On a broad level, there are 2 methods for domain adaptation in Deep CNN type networks:
-
Correlation Alignment: Aligning the global statistics of source and target domain (handcrafted transformation).
-
Adversarial Alignment: Learns to form domain-invariant representations (learnt transformation).
Adversarial Alignment
Reading:
-
The source and target models can be same or different. To make them same, we use the weight tying concept in CNNs. Or we can tie only some layers.
-
The classification loss is only on source domain. We can also add it on target domain if we have data (semi-supervised DA).
-
The domain confusion loss can be of different types:
-
Adversarial loss: Add a classifier that learns to distinguish between the 2 domains. However, reverse the gradient going into the main network. Problem: The loss is not good enough. Suppose it learns to distinguish perfectly, and then reverses its decision. That will perform well on this loss but not help us.
-
GAN Loss: Intuitively, this is like matching a varying fake distribution to a constant real distribution. It only penalizes classification of target class, leaving the source feature distribution as it is (unless tied weights I guess).
-
Confusion Objective: Adversarial Loss + Reverse Adversarial Loss.
-
Ideas:
-
Keep a pretrained CNN and a new CNN initialised with pretrained CNN, with top few layers unfrozen. Learn a GAN loss and only propogate it in the new model. We can replace GAN Loss with pairwise L2 loss also.
-
DANN: Pretrained CNN + All weights tied. Learn domain invariance but keep a classification loss to ensure representations stay meaningful.
Papers:
BatchNorm based Alignment
Reading:
-
Both shallow layers and deep layers of the DNN are influenced by domain shift. Domain adaptation by manipulating the output layer alone is not enough.
-
The statistics of BN layer contain the traits of the data domain.
Method:
- Compute mean and var of target domain. While testing use target domain mean and variance instead of source domain.
Ideas:
-
Visualize mean and variance for each mini-batch for each layer for both datasets.
-
If they come to be very different for the 2 datasets, then the hypothesis in the paper is true.

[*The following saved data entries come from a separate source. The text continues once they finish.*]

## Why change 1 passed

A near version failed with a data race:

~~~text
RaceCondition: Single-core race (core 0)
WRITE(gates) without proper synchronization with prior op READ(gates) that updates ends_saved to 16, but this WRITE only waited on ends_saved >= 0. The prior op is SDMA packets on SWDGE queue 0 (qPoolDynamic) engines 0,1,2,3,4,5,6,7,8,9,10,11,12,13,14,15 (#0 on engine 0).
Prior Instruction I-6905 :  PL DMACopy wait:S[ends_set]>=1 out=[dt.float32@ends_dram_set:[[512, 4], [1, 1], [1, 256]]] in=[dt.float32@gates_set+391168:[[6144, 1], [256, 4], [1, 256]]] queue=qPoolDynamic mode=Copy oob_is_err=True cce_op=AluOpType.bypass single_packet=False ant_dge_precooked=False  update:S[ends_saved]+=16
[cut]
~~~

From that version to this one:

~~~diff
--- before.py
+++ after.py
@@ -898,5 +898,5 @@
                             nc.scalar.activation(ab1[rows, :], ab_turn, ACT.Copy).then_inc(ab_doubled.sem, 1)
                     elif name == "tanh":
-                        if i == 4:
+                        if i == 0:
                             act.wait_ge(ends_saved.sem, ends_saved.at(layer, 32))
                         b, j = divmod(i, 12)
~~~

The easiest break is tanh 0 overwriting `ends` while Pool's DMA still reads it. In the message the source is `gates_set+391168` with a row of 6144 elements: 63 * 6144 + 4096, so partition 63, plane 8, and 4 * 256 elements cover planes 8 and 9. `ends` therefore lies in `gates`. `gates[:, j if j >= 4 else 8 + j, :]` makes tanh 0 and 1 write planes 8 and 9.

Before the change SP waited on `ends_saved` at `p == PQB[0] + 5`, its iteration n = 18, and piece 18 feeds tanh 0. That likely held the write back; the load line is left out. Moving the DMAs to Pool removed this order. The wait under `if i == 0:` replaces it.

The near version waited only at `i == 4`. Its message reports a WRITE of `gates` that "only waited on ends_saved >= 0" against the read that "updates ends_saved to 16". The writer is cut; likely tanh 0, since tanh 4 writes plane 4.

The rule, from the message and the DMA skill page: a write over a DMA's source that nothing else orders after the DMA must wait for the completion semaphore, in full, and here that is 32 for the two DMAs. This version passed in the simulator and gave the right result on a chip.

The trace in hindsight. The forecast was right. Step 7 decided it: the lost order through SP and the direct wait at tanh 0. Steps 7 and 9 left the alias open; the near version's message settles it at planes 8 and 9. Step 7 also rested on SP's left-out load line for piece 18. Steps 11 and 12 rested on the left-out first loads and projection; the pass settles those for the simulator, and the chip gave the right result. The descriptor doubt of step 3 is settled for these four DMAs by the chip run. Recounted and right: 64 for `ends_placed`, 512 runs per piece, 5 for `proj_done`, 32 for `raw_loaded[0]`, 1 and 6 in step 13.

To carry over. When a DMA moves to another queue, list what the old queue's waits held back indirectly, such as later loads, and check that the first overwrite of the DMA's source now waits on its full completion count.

Unified Deep Supervised Domain Adaptation and Generalization
This is for supervised domain alignment with scarse target data.
Reading:
Conceptually, we try to bring source and target domain features closer for points in same class, and try to separate the points in source and target domains for different classes.
The $d$ loss is for points in same class. The $k$ loss is for points in different classes.
Ideas:
-
Label some points in target domain. Now fine-tune the last layer of CNN with 4 objectives: 2 Classification losses and 2 feature distance losses.
-
Keep 2 networks - fixed pretrained and fine tune last layer of the other (init with pretrained). Train with cls loss on 2nd + 2 feature distance losses between 1st and second.
CORAL and DEEP CORAL
The idea is to align second order statistics (Covariance) of source and target domains. I don’t think this will work with scarce target domain as there are too little target images compared to source.
Joint Geometrical and Statistical Alignment for Visual Domain Adaptation
They haven’t compared their approach to any adversarial approach.